The Yorba Linda City Council Tuesday night directed city staff to develop citywide evacuation plans for potential disasters, a precaution taken nearly four years after a huge wildfire caused panic and destroyed 117 homes on the outskirts of the city.
The evacuation plan will be added to the Emergency Operations Center Manual, which lacks such a plan, and will be developed by the disaster council, which is chaired by the mayor.
Mayor Mark Schwing also ordered that the emergency plans be developed in coordination with city police and the Orange County Sheriff’s Department.
The council approved the motion without discussion. A call for comment from the audience was met with silence.
The decision was prompted by concern over the confusion and panic that ensued after the Nov. 15, 2008, Freeway Complex fire.
During the fire, Yorba Linda residents in Hidden Hills, San Antonio and other foothill neighborhoods evacuated their homes but encountered severe traffic on Yorba Linda Boulevard, effectively trapping them between the fire and their escape, according to Schwing.
Schwing said that he was surprised to discover that so long after the Freeway Complex fire, the city still had not developed emergency evacuation plans for such a disaster.
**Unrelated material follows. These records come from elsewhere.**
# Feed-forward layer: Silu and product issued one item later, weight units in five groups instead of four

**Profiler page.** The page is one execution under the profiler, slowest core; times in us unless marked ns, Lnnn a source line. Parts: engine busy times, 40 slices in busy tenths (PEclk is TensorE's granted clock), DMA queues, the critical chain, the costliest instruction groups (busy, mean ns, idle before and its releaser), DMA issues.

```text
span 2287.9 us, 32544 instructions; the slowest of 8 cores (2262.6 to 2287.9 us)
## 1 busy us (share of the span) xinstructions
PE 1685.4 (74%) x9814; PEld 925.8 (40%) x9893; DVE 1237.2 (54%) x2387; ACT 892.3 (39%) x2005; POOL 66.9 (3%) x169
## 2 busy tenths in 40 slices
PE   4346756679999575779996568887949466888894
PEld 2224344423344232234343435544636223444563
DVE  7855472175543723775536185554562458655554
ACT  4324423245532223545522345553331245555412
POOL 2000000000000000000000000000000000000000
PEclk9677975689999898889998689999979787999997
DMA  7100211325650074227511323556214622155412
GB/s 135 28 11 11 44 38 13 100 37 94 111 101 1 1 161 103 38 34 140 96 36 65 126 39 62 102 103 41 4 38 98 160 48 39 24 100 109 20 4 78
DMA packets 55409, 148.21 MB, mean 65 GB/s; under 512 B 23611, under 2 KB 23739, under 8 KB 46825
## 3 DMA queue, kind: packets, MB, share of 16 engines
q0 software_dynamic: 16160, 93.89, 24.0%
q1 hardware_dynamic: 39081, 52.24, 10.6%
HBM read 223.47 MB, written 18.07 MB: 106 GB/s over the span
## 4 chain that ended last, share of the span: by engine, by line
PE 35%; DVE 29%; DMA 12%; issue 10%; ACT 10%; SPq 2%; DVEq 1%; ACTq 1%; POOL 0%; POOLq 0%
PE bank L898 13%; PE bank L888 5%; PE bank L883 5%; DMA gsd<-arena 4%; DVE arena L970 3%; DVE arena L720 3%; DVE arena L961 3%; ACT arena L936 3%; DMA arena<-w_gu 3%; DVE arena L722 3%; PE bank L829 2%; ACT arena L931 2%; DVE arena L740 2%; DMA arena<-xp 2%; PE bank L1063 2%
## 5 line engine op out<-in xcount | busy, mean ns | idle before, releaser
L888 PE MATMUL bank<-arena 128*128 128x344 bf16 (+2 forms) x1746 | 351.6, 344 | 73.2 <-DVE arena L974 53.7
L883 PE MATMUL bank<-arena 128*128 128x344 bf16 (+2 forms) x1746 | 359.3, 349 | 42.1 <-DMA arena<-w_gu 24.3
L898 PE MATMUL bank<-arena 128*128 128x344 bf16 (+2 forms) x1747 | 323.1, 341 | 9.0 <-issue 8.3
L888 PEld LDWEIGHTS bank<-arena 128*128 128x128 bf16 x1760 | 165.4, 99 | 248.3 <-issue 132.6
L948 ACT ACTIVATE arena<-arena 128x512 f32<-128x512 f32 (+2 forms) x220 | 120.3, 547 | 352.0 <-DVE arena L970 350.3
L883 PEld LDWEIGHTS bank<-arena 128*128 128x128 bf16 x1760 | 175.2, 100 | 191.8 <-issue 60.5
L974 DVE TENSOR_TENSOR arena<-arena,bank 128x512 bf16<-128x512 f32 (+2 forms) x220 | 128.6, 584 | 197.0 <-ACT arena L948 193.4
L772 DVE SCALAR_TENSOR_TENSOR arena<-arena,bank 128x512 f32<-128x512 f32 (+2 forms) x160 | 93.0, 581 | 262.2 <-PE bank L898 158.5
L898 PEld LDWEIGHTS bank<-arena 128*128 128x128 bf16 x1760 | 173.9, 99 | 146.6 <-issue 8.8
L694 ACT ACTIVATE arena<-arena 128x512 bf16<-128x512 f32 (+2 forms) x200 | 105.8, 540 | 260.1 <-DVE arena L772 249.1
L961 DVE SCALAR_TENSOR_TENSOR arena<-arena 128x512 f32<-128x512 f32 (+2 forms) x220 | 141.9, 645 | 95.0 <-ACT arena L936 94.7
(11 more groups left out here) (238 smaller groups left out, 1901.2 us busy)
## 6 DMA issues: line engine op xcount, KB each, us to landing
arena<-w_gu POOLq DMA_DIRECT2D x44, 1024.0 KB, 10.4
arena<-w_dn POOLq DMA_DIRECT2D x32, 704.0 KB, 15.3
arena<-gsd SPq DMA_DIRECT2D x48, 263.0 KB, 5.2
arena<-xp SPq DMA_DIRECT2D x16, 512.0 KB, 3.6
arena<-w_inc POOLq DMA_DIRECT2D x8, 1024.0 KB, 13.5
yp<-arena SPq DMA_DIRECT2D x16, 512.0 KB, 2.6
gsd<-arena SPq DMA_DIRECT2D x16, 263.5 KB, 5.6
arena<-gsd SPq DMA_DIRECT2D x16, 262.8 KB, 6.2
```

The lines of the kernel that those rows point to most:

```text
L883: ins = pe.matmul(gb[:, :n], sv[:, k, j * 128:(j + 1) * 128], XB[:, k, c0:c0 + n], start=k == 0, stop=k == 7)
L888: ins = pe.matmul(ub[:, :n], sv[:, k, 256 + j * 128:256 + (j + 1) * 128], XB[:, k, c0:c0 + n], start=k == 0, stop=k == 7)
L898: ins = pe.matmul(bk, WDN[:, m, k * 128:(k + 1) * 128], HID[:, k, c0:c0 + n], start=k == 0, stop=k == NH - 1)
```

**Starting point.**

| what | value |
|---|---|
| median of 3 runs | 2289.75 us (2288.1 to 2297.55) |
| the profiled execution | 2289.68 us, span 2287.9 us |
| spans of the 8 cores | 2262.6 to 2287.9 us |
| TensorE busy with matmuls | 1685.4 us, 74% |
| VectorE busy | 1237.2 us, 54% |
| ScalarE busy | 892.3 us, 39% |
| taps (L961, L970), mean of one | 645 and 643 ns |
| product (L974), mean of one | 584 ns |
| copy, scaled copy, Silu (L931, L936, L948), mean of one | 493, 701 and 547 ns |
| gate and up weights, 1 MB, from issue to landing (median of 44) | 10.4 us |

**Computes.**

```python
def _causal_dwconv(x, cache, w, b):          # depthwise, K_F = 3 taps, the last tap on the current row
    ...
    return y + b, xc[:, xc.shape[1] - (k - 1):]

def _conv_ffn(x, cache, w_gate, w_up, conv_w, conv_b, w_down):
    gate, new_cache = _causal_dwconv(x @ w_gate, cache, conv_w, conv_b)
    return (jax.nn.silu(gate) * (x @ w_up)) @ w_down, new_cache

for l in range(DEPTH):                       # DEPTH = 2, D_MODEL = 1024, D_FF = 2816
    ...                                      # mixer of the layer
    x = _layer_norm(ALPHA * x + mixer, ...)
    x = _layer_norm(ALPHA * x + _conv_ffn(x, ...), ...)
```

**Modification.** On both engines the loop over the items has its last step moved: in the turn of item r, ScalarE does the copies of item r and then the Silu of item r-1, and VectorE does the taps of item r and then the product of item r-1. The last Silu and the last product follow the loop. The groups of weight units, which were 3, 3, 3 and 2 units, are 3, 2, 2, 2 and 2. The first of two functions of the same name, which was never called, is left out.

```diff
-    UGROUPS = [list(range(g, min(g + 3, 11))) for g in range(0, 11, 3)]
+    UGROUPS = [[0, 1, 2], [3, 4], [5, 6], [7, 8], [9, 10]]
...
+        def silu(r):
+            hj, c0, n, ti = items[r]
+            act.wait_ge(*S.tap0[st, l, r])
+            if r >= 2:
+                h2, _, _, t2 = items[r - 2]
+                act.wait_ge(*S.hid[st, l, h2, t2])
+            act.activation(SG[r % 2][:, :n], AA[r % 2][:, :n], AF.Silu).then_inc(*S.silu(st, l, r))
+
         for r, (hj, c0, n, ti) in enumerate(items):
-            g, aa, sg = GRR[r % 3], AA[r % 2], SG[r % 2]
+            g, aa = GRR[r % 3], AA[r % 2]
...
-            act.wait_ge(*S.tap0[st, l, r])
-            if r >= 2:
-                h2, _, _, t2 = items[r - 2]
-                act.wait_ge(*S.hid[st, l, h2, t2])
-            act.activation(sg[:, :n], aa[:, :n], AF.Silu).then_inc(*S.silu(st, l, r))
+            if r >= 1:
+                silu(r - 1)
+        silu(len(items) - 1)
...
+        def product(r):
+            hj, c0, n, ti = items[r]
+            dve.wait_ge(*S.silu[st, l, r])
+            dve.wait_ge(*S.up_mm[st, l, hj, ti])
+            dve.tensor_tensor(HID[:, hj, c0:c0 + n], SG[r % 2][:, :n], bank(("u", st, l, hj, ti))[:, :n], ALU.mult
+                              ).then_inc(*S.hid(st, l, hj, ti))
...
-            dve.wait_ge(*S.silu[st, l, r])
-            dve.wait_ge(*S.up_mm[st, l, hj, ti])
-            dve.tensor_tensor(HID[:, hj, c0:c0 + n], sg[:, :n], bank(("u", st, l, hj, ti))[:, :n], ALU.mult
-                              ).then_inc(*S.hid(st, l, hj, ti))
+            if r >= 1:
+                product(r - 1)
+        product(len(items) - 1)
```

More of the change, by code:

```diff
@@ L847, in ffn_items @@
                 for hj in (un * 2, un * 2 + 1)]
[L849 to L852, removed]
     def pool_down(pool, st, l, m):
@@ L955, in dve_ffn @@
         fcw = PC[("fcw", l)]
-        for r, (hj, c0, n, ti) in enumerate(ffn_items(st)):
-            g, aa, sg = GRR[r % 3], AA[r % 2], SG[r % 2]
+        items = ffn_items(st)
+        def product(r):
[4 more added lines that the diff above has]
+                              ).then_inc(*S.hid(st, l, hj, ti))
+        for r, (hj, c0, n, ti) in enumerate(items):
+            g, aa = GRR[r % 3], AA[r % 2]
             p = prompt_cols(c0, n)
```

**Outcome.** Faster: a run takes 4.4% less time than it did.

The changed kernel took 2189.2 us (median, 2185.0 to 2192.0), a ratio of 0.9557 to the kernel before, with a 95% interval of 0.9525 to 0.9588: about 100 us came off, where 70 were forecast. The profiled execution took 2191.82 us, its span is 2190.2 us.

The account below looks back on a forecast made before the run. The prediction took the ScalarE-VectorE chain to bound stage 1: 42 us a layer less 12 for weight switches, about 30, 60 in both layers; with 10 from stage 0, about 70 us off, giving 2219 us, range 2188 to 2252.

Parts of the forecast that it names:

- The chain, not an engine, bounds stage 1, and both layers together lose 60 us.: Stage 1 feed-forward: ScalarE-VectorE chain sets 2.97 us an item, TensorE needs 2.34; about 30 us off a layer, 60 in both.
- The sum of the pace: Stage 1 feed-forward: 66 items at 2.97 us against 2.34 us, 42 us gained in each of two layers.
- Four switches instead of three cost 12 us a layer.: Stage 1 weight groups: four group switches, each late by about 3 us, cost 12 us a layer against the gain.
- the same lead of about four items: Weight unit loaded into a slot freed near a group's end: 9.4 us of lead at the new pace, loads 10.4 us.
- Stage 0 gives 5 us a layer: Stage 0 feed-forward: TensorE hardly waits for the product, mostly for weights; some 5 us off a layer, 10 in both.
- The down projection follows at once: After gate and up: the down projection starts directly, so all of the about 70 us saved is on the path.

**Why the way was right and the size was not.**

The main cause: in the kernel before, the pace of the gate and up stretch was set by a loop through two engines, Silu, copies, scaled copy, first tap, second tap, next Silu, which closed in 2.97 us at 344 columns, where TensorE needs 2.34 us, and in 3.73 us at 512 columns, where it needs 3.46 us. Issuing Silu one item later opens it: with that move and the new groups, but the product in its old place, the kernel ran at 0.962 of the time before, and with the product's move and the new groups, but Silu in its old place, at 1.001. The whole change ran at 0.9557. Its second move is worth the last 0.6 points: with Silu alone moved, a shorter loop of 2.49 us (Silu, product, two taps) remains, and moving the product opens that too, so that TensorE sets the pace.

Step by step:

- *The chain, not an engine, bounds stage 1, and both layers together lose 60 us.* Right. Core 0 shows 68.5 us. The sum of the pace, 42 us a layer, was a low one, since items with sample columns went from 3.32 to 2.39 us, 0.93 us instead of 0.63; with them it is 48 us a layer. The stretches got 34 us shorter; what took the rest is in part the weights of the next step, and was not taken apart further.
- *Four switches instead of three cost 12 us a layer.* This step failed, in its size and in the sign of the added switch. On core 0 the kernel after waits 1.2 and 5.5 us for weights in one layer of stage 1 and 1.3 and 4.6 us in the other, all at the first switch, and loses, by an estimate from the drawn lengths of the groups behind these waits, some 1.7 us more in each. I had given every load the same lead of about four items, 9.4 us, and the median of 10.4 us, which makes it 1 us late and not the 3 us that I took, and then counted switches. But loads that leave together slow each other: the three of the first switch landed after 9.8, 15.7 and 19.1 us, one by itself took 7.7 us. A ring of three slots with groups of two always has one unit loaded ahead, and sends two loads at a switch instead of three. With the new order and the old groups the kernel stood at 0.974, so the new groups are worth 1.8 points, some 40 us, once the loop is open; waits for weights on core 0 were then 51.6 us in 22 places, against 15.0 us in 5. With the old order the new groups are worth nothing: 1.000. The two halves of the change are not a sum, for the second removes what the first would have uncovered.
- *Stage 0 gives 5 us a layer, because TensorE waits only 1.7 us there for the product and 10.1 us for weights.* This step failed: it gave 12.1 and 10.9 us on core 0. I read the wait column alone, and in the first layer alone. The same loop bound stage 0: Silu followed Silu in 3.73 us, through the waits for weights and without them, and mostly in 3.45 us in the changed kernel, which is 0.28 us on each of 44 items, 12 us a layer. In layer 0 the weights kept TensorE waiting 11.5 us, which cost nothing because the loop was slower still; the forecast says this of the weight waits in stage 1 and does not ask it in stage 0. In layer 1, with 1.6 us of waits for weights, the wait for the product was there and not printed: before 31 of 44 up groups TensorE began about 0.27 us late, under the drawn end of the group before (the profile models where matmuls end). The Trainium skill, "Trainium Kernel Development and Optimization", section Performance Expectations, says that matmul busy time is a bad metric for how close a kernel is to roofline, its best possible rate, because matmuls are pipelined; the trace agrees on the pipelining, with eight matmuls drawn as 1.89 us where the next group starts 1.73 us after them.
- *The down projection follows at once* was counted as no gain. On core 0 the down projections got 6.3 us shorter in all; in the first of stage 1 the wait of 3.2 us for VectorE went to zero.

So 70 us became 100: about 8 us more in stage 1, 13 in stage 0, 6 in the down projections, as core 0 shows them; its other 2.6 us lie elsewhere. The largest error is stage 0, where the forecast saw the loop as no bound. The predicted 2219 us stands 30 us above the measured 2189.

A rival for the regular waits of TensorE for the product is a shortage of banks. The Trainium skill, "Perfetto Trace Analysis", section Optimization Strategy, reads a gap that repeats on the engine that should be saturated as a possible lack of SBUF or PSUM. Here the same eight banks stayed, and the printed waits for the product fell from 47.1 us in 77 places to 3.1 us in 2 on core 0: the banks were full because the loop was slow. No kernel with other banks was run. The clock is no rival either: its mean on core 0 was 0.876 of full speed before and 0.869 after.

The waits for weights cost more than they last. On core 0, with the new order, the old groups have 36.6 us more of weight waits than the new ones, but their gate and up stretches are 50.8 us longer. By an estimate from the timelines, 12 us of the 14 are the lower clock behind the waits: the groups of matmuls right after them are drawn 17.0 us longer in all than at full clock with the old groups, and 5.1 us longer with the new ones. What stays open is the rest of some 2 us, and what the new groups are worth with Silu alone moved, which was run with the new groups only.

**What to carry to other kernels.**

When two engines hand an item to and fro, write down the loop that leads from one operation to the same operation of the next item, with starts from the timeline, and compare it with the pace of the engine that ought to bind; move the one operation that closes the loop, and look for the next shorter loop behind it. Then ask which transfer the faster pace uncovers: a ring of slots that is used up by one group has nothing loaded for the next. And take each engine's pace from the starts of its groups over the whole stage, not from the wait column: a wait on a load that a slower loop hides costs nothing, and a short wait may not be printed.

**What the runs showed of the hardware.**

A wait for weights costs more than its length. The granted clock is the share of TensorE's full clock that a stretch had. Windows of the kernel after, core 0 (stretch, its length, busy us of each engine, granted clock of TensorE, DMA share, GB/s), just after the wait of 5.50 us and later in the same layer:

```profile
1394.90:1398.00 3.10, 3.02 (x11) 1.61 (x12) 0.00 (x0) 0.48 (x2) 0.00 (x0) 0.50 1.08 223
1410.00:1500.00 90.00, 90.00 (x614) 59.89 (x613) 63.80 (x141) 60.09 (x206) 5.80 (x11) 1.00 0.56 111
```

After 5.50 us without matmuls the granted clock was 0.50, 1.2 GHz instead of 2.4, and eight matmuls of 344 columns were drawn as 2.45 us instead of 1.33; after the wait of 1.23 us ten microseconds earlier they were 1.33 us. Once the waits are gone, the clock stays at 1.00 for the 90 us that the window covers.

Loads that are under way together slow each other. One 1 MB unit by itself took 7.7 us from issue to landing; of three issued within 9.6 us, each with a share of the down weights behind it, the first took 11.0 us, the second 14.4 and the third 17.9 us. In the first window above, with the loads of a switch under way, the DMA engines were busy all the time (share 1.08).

The city has “no procedure to do an emergency evacuation,” Schwing said. “There is no plan to say, ‘These are the key intersections in this disaster that should be manned by police officers to direct traffic.’ ”
Schwing said that he would meet with city officials sometime before early October to discuss how to create an evacuation plan that could be specially tailored for anything from “a wildfire to a railroad disaster spilling chemicals or an earthquake.”
A disaster “could happen as early as next week, or it could not happen for another 30 years,” the mayor said. He urged the city to move forward quickly.
“When you see people in panic mode, they’re not thinking rationally. They’re just trying to escape with their lives,” Schwing said.